Bank of Beijing wins bid to list shares on mainland - ResearchInChina

Date:2007-08-28liaoyan  Text Size:
THE Bank of Beijing received regulatory approval yesterday to issue 1.2 billion shares in Shanghai, putting it on a path to become the third city-level lender on the Chinese mainland to launch an initial public offering.

The Beijing-based bank's IPO proposal was approved by the China Securities Regulatory Commission, the stock regulator said on its Website. The timetable and size of the share sale were not disclosed.

The Bank of Beijing, the biggest mainland city commercial lender by assets, said in a preliminary prospectus that the planned yuan-denominated equity issue will account for 19.27 percent of its enlarged stock base.

The lender, 19.9 percent owned by ING Groep NV, has net assets per share of 1.96 yuan (26 US cents) in advance of the stock issue and held 263.9 billion yuan in total assets at the end of March.
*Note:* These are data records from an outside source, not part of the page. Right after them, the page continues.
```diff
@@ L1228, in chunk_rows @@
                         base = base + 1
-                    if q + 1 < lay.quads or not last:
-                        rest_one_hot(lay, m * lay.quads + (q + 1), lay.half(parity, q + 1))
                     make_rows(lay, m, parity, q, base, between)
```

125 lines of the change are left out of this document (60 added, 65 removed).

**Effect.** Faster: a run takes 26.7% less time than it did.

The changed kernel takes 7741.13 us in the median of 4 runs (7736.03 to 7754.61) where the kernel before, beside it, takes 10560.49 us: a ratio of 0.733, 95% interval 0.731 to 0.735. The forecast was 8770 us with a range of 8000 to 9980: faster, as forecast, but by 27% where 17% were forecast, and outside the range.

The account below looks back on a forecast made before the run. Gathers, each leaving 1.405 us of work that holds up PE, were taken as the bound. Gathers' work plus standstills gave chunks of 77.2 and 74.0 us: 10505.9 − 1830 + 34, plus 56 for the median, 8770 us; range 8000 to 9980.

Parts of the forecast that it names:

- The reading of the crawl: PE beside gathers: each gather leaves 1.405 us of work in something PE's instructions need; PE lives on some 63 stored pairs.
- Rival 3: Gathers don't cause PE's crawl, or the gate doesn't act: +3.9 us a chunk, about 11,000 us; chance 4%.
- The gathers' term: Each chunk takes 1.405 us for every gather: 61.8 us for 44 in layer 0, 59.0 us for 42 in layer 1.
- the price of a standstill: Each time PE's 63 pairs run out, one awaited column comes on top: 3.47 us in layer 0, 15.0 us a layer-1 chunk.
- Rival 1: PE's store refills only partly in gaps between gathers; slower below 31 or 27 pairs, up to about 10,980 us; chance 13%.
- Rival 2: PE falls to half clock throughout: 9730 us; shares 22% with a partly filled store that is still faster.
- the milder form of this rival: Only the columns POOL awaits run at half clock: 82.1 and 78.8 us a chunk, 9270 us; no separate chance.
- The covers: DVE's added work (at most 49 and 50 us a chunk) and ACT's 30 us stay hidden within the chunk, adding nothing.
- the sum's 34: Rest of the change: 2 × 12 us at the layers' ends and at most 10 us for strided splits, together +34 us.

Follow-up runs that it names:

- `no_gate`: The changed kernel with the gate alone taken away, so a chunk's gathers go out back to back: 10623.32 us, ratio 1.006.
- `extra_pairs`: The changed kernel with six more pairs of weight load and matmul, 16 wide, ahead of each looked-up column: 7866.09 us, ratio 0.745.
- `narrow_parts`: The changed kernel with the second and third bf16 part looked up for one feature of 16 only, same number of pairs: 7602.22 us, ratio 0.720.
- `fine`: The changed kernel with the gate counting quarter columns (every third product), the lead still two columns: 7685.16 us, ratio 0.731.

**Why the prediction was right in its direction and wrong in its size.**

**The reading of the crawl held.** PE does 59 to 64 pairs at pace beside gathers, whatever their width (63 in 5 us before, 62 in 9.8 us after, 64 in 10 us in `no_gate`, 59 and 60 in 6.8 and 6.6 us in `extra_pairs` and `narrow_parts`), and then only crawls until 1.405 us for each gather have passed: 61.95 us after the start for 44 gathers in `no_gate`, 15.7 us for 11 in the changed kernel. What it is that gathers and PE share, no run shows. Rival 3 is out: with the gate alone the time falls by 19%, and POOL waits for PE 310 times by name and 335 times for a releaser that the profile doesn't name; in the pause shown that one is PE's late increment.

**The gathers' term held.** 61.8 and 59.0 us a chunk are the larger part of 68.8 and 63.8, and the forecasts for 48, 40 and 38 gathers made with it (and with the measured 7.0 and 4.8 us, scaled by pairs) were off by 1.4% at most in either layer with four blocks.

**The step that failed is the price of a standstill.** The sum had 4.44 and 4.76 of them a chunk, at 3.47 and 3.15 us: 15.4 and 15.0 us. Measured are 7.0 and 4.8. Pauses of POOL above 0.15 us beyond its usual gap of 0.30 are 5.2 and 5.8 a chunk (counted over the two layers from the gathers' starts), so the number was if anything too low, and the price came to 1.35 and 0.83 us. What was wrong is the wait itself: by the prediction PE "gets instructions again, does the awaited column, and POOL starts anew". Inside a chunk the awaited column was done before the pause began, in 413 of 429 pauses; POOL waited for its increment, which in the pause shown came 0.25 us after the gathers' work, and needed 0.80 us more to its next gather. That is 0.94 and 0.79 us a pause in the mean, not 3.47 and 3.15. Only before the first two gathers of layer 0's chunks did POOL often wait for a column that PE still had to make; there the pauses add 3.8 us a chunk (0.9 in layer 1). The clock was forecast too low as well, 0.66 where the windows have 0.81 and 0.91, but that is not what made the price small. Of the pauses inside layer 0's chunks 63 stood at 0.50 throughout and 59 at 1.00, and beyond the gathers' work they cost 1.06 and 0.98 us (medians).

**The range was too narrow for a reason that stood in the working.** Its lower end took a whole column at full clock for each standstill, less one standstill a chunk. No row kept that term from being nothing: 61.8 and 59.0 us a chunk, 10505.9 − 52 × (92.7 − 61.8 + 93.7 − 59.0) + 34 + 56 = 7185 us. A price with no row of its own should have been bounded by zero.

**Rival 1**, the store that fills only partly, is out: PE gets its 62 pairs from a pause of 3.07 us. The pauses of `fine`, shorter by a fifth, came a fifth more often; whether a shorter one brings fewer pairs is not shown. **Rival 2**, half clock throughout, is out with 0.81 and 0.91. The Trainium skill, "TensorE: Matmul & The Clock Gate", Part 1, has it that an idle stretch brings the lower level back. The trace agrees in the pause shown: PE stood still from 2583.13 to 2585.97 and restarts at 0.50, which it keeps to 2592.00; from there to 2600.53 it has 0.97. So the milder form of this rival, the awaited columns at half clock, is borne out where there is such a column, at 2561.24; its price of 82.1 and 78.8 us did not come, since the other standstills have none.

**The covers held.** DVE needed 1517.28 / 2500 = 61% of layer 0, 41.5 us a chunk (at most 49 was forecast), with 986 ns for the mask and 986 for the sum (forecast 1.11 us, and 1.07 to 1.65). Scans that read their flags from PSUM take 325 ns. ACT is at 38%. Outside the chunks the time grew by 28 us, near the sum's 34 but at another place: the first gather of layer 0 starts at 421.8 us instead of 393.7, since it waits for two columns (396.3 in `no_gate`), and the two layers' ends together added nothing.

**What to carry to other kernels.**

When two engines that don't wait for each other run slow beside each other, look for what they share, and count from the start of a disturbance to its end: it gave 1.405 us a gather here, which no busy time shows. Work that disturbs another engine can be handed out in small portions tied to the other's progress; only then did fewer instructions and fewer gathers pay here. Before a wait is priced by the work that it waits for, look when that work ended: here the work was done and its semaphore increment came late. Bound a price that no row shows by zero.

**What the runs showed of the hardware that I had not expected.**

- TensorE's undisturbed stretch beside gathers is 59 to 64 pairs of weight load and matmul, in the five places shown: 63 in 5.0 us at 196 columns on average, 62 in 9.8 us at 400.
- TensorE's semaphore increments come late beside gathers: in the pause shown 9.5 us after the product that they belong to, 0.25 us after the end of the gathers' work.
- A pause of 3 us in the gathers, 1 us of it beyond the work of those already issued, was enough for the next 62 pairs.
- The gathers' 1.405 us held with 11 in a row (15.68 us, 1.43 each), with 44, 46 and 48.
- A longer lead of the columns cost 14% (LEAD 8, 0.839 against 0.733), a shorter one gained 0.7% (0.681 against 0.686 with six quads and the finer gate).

Earlier media reports said the Bank of Beijing is expected to raise about 13 billion yuan in the IPO.

Its capital-adequacy ratio, which measures capital against risk-weighted assets, amounted to 13.23 percent on March 31 while its non-performing loan ratio was 3.34 percent, according to an earlier statement.

After the stock issue, the ING stake will be diluted to 16.07 percent. The Dutch lender and other big shareholders can't sell their holdings within three years after the IPO. The International Finance Corp under the World Bank holds five percent of the bank.

"The stock issue will further bolster the lender's capital and help it conduct regional expansion," said Wu Ke, a Zhongtian Investment Consulting Co analyst. "The bank will likely enjoy the privilege of its location and benefit from the Olympic Games next year in Beijing."

Early last month, the Bank of Beijing was given the go-ahead to launch a branch in Shanghai, which became the lender's second venture outside the nation's capital. The bank's Tianjin branch opened in November last year.

The bank has said it will issue H shares in the Hong Kong stock market after the A-share flotation, though the schedule had not been decided as of yesterday.

The Bank of Nanjing and Bank of Ningbo in July became the first city banks to list domestically, stoking investor frenzy over smaller lenders, which usually feature better loan quality than their bigger rivals.